RECORDS:
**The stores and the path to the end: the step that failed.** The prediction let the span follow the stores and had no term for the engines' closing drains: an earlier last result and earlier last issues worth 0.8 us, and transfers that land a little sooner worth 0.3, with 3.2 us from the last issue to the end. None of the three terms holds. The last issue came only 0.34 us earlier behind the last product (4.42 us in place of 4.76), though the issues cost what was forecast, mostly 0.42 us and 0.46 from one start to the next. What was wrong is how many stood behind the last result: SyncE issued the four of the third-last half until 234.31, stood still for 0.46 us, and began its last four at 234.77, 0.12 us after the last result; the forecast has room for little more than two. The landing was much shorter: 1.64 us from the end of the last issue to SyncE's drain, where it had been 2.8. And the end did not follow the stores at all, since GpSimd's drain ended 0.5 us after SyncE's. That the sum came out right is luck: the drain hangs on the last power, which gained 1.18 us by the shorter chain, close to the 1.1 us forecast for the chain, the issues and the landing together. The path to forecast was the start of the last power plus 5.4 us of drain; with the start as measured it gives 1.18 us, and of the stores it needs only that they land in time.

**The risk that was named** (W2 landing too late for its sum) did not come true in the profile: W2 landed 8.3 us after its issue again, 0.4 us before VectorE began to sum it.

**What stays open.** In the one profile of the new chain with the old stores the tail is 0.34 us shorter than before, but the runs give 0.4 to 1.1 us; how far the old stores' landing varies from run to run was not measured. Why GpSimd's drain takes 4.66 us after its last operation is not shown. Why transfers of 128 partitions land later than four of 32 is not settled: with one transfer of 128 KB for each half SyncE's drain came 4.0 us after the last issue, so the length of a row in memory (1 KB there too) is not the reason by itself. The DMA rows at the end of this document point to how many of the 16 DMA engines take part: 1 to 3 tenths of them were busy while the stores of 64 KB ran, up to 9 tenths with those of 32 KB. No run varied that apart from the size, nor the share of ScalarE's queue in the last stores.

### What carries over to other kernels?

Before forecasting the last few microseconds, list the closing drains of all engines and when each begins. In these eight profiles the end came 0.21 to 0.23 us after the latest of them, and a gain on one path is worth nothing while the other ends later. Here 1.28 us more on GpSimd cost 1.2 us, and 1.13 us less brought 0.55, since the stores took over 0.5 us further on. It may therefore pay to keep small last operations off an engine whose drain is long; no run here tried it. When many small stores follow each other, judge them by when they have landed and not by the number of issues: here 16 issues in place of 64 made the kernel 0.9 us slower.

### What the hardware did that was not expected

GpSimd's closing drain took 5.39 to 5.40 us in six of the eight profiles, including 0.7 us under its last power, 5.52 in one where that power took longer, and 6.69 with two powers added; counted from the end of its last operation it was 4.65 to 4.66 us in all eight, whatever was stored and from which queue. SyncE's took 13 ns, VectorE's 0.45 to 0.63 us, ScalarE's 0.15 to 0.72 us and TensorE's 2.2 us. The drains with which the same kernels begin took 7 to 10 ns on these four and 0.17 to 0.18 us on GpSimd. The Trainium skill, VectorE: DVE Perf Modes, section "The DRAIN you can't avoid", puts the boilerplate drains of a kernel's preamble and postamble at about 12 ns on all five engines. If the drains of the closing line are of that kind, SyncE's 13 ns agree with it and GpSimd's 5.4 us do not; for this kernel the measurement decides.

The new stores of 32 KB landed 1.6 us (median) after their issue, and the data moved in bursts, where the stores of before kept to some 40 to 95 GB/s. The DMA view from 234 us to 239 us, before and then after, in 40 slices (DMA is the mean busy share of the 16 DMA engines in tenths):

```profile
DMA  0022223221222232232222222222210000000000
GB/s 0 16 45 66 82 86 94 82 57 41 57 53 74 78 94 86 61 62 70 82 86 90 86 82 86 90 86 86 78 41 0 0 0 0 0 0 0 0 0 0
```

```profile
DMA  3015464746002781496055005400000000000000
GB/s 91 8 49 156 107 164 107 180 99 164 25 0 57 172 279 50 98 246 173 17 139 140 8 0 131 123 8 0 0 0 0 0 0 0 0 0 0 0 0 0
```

--

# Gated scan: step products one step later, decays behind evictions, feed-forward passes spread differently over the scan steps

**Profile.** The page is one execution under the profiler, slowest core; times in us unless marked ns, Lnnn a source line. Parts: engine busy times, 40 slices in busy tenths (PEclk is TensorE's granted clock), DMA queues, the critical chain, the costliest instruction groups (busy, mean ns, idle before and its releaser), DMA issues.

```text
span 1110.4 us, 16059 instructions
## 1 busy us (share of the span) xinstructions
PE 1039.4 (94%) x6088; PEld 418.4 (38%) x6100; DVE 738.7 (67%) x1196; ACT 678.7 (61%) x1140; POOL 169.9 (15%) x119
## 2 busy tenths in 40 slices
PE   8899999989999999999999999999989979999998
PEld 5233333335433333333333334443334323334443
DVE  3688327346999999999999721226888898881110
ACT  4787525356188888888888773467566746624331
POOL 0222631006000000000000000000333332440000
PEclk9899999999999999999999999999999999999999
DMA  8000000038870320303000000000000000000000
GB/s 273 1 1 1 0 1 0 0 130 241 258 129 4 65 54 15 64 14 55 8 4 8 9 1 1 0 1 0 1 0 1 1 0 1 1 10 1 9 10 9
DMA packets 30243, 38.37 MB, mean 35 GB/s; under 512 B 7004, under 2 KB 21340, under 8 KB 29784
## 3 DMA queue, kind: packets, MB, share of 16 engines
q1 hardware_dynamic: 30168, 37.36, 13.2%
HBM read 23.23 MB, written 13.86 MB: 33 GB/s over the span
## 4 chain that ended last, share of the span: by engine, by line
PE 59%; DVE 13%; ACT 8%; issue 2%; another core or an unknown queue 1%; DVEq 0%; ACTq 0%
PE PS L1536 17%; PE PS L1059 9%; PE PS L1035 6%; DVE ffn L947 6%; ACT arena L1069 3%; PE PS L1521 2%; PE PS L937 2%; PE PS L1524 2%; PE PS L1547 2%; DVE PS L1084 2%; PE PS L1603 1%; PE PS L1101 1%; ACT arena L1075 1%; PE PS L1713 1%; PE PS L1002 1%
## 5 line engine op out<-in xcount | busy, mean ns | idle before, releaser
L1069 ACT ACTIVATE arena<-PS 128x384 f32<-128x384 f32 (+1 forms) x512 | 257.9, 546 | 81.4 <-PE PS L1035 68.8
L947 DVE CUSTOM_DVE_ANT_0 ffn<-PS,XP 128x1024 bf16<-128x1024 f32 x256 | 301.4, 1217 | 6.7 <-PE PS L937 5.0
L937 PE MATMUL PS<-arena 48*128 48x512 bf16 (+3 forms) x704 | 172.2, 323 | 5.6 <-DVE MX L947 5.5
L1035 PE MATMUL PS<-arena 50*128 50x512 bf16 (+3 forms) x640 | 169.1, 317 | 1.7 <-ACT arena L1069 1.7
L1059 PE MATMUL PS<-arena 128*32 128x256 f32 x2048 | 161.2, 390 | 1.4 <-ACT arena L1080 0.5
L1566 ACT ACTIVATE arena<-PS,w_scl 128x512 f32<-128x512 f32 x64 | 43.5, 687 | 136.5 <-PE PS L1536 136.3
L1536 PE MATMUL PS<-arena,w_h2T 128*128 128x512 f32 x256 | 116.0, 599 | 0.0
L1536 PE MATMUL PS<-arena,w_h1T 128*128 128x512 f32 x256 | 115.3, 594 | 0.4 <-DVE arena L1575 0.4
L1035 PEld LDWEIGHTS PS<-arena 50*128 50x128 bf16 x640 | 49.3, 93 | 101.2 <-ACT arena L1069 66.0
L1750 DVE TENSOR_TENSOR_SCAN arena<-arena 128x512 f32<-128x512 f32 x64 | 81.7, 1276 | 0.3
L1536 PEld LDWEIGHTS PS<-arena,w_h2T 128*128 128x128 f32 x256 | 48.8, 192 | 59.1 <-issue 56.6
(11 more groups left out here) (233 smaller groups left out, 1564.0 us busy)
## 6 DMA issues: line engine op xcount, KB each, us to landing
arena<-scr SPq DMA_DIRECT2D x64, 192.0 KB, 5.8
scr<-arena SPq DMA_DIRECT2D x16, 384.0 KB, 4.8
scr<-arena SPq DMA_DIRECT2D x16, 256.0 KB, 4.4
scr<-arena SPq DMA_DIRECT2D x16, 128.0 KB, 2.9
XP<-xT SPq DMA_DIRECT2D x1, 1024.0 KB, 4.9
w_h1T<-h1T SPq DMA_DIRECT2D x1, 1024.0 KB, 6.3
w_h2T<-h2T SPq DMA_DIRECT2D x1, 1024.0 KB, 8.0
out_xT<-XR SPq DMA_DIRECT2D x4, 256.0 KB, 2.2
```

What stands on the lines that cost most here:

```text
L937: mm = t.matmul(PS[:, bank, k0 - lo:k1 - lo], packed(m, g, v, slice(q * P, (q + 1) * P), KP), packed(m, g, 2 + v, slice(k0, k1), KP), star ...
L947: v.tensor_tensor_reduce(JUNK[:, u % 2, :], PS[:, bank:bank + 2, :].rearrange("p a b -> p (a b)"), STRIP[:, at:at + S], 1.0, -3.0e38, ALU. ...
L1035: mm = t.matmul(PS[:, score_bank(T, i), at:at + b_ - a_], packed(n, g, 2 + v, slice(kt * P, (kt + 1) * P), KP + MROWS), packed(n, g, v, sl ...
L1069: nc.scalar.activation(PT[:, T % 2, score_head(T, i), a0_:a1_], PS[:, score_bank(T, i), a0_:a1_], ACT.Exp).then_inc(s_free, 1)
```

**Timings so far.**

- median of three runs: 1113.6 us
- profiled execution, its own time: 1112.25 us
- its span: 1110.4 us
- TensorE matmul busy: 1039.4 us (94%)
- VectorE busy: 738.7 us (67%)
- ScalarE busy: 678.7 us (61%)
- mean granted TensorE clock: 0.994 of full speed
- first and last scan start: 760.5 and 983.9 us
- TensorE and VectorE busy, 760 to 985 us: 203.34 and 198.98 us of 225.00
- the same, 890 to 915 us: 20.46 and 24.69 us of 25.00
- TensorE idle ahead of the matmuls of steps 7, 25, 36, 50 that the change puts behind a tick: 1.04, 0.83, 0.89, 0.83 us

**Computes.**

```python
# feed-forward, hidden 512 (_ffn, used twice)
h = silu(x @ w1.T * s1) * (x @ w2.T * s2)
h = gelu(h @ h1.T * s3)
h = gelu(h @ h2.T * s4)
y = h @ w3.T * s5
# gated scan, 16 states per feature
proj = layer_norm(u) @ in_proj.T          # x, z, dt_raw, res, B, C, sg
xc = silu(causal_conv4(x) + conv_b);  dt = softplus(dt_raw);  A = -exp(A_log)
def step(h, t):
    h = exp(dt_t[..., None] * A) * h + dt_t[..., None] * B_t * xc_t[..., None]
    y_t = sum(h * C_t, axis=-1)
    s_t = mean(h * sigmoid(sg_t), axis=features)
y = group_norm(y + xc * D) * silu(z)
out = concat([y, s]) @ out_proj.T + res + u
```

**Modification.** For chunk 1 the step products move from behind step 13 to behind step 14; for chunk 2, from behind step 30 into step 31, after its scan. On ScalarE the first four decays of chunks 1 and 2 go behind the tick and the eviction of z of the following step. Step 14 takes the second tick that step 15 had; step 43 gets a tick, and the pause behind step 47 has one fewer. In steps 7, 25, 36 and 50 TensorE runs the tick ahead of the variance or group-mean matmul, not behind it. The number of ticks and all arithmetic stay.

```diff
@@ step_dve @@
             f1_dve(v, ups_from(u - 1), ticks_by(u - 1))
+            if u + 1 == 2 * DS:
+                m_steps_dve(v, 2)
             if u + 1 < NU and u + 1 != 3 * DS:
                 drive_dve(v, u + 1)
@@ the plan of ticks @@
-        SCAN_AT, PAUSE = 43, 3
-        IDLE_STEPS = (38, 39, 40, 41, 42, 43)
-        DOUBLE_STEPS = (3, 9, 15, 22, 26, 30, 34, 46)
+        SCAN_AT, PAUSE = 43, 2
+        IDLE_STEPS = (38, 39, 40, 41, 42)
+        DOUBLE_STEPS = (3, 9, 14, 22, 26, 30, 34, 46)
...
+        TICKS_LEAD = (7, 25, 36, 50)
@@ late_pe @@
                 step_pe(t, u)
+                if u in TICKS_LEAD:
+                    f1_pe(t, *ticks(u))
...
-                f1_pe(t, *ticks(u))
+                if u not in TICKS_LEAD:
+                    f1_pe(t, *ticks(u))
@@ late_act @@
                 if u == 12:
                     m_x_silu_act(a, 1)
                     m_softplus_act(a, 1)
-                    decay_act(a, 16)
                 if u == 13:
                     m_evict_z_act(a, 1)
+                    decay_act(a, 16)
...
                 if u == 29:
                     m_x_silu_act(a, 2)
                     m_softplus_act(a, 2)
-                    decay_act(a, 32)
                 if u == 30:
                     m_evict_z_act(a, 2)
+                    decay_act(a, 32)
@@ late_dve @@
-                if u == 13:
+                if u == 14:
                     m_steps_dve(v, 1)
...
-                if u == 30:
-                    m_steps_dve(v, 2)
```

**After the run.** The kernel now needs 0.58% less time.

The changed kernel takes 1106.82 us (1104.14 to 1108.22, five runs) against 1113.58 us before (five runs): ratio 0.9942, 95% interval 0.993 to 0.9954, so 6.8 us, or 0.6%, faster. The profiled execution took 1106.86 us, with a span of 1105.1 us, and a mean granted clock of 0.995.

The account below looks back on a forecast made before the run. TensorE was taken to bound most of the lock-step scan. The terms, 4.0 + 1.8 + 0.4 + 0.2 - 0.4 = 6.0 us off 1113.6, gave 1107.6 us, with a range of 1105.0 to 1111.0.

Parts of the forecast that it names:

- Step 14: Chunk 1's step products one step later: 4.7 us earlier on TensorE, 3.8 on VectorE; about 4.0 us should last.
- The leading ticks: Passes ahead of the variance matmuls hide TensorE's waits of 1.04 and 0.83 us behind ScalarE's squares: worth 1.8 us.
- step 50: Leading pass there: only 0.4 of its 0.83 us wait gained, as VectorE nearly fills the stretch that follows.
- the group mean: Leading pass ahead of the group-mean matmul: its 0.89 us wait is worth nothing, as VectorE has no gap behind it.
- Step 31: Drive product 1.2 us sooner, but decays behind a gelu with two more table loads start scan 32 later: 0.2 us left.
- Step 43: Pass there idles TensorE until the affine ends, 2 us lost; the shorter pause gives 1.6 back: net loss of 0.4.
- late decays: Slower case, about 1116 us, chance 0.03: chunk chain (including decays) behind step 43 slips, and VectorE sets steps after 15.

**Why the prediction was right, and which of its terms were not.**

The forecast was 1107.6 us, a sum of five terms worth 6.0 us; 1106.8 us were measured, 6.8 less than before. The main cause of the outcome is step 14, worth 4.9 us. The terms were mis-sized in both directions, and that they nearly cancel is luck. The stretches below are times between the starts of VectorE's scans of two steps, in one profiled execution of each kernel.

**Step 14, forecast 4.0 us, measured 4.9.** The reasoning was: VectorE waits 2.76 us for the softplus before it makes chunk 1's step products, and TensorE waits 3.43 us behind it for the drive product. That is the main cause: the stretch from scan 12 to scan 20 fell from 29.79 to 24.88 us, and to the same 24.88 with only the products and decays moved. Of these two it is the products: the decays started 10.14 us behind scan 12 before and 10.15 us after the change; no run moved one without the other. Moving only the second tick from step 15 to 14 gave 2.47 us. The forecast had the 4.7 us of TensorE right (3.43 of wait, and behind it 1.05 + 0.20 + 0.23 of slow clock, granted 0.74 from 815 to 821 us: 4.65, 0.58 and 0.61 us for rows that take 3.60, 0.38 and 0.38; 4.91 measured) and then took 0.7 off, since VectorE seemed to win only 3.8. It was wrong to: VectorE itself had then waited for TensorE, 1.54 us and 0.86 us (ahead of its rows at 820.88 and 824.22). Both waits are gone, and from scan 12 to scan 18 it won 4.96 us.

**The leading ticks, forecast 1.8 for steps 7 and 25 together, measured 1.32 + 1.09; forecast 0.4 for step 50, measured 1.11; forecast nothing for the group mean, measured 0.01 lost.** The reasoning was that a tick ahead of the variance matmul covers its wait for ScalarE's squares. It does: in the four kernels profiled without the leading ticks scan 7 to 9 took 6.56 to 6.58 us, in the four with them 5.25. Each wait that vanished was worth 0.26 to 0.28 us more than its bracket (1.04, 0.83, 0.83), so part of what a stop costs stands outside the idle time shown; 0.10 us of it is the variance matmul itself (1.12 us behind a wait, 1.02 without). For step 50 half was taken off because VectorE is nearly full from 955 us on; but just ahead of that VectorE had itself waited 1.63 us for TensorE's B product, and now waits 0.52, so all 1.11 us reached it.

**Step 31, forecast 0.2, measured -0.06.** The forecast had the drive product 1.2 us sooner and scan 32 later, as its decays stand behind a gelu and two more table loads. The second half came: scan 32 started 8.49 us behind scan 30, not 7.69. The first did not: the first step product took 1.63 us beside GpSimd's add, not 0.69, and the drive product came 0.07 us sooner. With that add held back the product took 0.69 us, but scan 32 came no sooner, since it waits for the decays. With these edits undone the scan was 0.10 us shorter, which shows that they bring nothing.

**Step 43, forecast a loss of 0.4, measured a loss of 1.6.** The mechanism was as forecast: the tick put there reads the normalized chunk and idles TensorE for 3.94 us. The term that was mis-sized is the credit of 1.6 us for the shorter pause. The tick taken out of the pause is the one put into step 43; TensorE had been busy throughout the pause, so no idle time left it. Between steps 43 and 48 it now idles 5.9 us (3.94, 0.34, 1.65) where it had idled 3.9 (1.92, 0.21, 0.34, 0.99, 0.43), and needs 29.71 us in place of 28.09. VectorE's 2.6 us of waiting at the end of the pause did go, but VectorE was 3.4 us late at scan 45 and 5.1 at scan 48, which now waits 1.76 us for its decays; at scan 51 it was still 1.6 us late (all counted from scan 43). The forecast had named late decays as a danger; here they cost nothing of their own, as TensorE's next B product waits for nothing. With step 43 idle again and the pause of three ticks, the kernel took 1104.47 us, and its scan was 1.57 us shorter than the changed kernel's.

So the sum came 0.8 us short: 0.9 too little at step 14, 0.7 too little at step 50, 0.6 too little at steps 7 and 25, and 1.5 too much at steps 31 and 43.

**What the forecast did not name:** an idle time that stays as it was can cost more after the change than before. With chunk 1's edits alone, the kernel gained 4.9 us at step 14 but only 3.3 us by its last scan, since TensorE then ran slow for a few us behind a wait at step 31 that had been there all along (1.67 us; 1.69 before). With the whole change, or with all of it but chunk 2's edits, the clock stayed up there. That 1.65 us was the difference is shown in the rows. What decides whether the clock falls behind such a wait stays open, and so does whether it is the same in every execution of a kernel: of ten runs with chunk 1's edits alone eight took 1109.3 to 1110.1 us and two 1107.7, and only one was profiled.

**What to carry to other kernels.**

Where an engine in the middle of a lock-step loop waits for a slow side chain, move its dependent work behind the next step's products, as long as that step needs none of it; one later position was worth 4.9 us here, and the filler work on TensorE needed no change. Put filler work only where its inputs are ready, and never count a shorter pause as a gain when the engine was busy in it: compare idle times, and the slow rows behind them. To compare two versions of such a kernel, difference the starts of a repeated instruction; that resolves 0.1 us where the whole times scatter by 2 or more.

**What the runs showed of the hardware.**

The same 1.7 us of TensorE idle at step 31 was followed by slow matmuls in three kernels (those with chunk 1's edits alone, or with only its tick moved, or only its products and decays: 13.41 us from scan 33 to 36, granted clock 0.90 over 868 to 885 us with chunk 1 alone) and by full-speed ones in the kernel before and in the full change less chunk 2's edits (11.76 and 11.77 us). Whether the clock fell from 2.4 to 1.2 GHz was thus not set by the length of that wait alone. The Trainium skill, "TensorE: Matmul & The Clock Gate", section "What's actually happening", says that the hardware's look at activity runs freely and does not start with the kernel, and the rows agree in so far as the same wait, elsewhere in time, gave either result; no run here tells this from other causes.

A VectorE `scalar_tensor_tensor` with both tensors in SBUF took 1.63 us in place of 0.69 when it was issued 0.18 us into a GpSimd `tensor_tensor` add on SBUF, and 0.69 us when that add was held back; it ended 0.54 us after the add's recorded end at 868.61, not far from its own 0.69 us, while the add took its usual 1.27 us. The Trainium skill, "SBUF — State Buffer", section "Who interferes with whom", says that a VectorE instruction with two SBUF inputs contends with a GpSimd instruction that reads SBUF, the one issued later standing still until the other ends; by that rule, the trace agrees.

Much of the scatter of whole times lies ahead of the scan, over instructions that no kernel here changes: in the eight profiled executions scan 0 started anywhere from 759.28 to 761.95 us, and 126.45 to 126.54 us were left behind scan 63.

YOUR INSTRUCTIONS:
Work out how many lines in the data contain "forms" and state that number with nothing added.

RESPONSE TO THE EXERCISE:
3